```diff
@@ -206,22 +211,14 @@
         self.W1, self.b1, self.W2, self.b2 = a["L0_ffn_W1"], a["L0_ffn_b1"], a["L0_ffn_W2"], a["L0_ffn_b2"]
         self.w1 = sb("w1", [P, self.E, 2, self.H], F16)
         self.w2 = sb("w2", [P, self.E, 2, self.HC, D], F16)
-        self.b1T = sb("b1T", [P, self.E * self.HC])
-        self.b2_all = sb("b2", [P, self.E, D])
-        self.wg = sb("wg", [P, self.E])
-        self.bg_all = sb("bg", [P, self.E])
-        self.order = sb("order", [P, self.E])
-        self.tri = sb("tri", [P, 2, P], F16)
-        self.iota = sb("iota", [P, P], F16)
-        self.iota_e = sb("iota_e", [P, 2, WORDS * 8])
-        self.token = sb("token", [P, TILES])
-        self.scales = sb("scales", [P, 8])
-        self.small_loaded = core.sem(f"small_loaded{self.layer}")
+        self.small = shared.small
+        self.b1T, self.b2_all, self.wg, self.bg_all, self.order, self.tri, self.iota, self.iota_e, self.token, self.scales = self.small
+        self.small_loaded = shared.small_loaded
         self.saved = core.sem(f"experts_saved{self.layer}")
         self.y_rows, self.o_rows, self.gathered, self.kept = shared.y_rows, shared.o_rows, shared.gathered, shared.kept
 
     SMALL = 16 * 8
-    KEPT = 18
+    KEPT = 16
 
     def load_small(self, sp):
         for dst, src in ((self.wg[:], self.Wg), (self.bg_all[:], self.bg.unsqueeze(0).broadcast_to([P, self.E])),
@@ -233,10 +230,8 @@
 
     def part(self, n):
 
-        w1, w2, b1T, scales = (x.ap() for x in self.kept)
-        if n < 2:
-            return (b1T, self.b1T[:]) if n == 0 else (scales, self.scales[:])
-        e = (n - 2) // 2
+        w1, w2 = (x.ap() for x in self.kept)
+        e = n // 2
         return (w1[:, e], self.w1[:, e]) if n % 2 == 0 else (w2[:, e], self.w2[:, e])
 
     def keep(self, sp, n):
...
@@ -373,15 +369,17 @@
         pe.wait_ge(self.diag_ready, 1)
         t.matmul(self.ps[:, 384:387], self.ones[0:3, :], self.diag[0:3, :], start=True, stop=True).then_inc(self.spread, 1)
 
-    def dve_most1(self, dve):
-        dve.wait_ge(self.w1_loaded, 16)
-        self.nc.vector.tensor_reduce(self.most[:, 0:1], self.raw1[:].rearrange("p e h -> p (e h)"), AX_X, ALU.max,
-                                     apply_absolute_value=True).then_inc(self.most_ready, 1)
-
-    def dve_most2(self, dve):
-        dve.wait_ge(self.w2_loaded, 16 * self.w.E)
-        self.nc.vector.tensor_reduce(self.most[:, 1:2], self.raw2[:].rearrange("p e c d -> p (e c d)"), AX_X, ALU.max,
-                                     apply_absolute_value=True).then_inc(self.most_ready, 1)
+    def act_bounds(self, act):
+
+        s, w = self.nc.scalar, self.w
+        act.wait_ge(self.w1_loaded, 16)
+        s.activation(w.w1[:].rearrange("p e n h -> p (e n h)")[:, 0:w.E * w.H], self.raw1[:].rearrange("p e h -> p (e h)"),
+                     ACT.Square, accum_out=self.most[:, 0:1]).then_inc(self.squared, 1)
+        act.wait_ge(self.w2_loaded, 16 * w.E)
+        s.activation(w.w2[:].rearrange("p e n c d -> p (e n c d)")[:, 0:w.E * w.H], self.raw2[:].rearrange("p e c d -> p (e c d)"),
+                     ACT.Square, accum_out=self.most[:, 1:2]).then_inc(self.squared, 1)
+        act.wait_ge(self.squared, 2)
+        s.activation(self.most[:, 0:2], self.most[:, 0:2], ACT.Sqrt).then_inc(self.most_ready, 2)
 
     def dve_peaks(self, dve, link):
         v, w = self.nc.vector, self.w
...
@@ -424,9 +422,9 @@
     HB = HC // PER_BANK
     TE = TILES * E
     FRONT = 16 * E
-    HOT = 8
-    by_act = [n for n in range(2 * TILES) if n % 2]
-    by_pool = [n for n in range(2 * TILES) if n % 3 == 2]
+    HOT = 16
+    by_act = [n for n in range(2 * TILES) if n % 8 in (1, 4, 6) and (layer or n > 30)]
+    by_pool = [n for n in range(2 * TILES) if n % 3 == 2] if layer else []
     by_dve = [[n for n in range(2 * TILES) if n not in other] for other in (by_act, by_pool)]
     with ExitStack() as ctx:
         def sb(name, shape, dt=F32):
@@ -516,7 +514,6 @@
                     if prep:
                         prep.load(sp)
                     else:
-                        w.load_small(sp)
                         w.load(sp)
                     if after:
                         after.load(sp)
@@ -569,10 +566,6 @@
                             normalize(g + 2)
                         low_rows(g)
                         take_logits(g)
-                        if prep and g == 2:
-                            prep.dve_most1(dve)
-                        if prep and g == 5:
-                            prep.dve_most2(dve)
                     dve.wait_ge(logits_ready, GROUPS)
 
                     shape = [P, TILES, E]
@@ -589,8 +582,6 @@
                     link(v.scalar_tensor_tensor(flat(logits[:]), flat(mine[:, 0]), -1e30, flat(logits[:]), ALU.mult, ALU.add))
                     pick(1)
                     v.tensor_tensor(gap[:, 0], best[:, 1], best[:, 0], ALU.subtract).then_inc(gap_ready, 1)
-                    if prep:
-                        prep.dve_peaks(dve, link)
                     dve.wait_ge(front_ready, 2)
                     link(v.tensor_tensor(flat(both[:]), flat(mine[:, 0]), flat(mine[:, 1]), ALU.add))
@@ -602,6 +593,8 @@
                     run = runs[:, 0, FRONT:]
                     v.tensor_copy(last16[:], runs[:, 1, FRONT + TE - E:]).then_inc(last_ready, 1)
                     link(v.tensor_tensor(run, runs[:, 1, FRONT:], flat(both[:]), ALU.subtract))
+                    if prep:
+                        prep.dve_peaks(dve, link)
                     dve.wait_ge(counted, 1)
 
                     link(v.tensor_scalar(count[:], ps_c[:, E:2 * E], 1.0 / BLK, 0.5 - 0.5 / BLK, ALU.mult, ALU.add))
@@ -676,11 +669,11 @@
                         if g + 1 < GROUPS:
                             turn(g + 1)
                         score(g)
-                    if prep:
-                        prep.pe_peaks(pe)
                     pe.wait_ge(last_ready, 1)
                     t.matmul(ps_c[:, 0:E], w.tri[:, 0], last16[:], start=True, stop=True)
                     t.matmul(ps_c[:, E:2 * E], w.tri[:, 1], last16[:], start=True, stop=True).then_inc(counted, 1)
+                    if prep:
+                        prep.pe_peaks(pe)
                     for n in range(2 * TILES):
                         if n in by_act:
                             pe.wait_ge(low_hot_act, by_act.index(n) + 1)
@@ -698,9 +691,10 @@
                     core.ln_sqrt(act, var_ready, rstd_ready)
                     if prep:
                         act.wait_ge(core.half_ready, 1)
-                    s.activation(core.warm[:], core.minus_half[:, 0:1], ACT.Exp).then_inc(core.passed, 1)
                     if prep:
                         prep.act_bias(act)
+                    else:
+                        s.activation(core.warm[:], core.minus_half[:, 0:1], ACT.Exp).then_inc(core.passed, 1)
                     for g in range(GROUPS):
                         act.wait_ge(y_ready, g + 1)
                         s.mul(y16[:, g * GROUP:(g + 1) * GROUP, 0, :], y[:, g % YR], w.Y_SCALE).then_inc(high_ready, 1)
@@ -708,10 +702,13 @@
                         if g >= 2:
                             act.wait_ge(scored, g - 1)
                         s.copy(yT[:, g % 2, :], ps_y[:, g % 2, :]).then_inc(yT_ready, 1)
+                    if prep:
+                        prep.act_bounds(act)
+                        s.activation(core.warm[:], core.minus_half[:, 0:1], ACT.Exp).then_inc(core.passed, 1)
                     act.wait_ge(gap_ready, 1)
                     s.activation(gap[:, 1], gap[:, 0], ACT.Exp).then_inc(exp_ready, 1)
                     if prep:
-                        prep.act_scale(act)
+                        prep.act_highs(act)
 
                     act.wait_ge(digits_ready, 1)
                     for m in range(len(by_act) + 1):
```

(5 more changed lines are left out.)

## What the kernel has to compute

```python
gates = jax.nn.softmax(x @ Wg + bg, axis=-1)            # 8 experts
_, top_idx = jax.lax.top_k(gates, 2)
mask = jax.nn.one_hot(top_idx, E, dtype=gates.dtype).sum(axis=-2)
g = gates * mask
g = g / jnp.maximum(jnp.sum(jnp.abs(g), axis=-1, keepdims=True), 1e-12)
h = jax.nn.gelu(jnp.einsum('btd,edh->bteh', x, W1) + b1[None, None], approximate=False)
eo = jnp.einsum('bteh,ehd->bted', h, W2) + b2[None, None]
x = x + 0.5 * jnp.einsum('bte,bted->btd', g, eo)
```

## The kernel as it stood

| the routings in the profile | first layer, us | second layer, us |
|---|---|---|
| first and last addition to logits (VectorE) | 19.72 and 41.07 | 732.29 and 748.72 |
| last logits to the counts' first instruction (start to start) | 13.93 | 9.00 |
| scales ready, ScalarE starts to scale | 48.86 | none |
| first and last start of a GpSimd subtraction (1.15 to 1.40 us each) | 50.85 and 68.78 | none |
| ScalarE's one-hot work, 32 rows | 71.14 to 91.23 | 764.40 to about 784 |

++++++

- _YOUR GOAL_:
Filter the listing above so that only lines holding the word "mask" remain, and report those lines.

- _RESULT OF THE EXERCISE_:
mask = jax.nn.one_hot(top_idx, E, dtype=gates.dtype).sum(axis=-2)
g = gates * mask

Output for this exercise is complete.